Finally, two sessions of the past week showed some convergence between the Nifty and the broader market. On Wednesday and Thursday, the benchmark index declined—the decline were tradeable in nature—and the broader market breadth was also headed south.
Otherwise, the Nifty had been outperforming the broader market for the past few months largely driven by a handful of stocks. To understand what is happening to the market, remove four stocks from the Nifty—HDFC Bank, HDFC, RIL and HUL. Had these stocks seen the kind of decline other stocks were having, the Nifty would have been struggling below the 10,000-mark by now. In a way, Nifty traders are living in a different market compared to the rest of the investors and traders grappling with a falling market. But the Nifty traders have to remember that if the broader market remains weak for long, eventually even large-caps are going to come under pressure.

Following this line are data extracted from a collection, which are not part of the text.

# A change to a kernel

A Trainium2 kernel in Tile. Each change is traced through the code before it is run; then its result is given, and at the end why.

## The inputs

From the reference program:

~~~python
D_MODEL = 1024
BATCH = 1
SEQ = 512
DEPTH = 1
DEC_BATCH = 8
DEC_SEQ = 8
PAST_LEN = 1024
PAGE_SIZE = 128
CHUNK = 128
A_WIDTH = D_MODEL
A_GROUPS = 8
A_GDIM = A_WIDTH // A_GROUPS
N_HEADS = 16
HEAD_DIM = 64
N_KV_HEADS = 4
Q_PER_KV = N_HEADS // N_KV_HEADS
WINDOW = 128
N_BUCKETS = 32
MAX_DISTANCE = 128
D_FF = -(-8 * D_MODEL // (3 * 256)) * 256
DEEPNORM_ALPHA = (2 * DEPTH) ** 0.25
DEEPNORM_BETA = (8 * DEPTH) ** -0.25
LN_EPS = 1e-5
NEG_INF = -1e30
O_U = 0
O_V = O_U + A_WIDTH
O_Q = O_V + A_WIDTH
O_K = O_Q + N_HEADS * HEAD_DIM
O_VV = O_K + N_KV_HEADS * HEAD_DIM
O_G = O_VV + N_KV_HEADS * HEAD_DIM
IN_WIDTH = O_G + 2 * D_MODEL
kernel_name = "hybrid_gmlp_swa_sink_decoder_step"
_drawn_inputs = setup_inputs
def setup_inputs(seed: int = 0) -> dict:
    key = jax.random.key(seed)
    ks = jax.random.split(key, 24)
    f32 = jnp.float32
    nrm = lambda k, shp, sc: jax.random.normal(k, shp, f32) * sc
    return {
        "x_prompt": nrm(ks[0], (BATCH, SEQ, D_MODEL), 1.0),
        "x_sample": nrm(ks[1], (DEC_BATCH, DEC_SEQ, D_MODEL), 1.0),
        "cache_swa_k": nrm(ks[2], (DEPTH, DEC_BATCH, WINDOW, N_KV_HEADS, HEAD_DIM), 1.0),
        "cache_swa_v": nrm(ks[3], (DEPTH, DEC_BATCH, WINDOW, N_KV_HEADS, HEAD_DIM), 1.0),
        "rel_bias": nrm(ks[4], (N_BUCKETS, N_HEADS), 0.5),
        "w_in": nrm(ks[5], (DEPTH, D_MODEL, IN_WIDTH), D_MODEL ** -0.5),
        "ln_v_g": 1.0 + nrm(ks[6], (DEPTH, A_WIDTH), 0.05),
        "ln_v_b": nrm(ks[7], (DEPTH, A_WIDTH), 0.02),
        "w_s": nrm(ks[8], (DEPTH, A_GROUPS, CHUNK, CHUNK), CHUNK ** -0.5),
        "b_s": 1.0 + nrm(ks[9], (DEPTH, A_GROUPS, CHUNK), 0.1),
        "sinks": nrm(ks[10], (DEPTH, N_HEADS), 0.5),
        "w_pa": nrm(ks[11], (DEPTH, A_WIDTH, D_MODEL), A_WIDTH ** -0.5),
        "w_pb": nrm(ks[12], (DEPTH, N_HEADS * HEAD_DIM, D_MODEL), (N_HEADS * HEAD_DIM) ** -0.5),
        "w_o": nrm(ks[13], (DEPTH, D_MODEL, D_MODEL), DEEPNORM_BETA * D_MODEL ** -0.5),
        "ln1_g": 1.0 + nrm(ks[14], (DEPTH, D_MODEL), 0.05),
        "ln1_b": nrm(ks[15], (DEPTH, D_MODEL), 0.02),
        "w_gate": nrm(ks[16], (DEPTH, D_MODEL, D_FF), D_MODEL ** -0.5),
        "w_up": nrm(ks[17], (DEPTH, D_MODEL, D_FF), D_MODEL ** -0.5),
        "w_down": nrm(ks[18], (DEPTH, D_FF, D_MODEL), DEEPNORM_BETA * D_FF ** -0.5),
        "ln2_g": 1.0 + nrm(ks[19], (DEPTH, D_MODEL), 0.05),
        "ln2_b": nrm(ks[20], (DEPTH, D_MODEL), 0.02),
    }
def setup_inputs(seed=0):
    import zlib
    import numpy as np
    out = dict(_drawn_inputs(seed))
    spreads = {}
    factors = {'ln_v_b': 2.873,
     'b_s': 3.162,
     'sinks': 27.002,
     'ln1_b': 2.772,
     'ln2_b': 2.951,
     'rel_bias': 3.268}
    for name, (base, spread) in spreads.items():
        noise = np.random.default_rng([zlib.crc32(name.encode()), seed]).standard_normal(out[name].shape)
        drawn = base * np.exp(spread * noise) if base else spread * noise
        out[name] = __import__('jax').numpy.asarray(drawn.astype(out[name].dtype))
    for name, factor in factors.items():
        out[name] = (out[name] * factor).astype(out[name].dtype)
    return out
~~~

Last week saw an unusual upward movement in the mid-cap space. But remember that such excesses happen not just in upward direction, but in southward direction as well. Perhaps, the market has not yet reached a stage where we can say excesses are being committed in the southward direction. So, do not compare the recent highs and jump into buying stocks that look cheap.
As for news flow, it was another week of news creating more confusion than impact in the market. The trade war—or posturing—between the United States and China created tremors in the financial markets. Unlike in the last few years, when what the Federal Reserve said and did were taken in stride by the currency markets, this time, the currency markets have got involved in the trade war as emerging markets currencies declined across the board. The latest round saw the Chinese currency slipping, thereby, accelerating the emerging market currency retreat. The rupee, on an intra-day basis, touched an all-time low against dollar. The relationship between the rupee and the stock market is quite direct. Money from hedge funds, for whom currency movements are extremely important, may not come into the market till the dollar index gets stabilised. Probably, the first indications that the market is ready for another round of upward movement would come from the currency markets this time.

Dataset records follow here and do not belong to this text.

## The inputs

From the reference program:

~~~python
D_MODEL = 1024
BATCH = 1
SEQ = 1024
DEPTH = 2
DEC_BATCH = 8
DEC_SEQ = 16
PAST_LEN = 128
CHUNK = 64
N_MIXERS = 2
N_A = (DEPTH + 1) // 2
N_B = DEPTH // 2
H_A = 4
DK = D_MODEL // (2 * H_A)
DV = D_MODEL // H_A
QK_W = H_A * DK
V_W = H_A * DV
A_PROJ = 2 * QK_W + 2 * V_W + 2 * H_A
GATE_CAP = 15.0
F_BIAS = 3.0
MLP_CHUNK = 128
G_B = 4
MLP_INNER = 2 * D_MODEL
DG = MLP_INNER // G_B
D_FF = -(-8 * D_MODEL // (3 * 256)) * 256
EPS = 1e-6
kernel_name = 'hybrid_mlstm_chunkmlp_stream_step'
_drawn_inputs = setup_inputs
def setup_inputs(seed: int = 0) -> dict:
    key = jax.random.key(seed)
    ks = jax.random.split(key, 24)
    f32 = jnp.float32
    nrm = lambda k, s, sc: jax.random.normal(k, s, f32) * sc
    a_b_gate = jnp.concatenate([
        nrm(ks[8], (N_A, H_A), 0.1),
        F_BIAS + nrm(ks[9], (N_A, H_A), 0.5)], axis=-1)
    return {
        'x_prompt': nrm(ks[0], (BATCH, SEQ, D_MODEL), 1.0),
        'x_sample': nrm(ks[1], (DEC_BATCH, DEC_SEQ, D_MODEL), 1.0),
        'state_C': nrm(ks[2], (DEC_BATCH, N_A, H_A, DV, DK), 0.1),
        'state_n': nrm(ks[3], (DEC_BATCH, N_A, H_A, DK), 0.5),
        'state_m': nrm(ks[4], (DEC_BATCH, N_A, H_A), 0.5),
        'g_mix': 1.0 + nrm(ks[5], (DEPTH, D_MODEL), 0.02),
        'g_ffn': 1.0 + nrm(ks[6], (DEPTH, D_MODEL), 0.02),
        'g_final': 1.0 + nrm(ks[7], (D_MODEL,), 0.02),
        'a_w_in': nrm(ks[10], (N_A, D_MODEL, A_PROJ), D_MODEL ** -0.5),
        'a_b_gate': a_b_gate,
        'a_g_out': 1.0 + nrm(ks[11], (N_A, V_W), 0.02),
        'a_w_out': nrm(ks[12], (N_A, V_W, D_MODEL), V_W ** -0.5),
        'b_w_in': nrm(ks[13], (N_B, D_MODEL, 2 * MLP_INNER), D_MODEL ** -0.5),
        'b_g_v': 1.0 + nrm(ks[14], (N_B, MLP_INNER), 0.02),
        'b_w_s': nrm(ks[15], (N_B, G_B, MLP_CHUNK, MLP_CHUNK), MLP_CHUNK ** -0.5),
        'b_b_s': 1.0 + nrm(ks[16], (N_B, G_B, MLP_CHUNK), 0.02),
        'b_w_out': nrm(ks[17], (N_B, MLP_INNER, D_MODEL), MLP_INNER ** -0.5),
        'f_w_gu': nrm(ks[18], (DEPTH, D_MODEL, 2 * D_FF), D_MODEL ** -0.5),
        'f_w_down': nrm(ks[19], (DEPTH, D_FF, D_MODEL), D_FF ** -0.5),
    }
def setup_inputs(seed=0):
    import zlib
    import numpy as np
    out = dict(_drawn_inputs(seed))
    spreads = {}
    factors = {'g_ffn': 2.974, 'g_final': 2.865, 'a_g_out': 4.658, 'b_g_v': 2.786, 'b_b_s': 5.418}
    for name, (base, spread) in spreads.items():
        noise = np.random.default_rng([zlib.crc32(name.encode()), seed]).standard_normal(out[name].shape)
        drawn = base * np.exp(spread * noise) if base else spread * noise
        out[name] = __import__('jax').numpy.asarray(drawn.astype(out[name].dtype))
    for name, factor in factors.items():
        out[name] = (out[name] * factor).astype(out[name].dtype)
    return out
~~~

So, have one eye on the rupee and another on the US treasury yields, as the yields have started to flatten. If they flatten more, we might have some respite.
Most short-term oscillator charts are in the sell mode but have not yet broken the support levels, which would have indicated further trouble for the bulls. The moving average convergence/divergence (MACD) on the daily charts is in the sell mode and is placed on the equilibrium line. In the recent past, this oscillator had taken support on this line and moved up again. The pattern could be repeated this time as well.
The 12-day rate of change (ROC), which has slipped into negative territory, has once again turned upward and is showing similar patterns as in mid-May when the Nifty had witnessed a trend reversal—a rally which lasted through the second week of June. So, if one goes by the short-term indicators, there is hope that this round of upward movement, which has begun on Friday, has more strength in it. But as that up-move was made on the first day of the start of a new series, and short covering had a role in it, this up-move probably needs more confirmation. This confirmation will come if both the market breadth and the Nifty stay in positive territory in the first two trading sessions.
Coming to short-term support and resistance levels, the first resistance to the Nifty would come at 10,820, from the trend line which can be drawn from the index’s all-time high in January. If the Nifty makes an attempt to break this trend it would be the third bid in the last two months. After this another resistance awaits the index at 10,930. If it clears this level, then probably another round of short squeeze might happen.
The Nifty would get the first support at last Thursday’s low of 10,560, and if that is broken with strong volumes, the index would move towards the sub-10,400 level as that would bring momentum to the southward direction.
Since there are a good number of short positions in the market at this time, any positive development on the macro front, like a decline in oil prices, could act as a trigger for an up-move in the Nifty. But will that spill over to mid- and small-cap segments on a sustained basis is the question?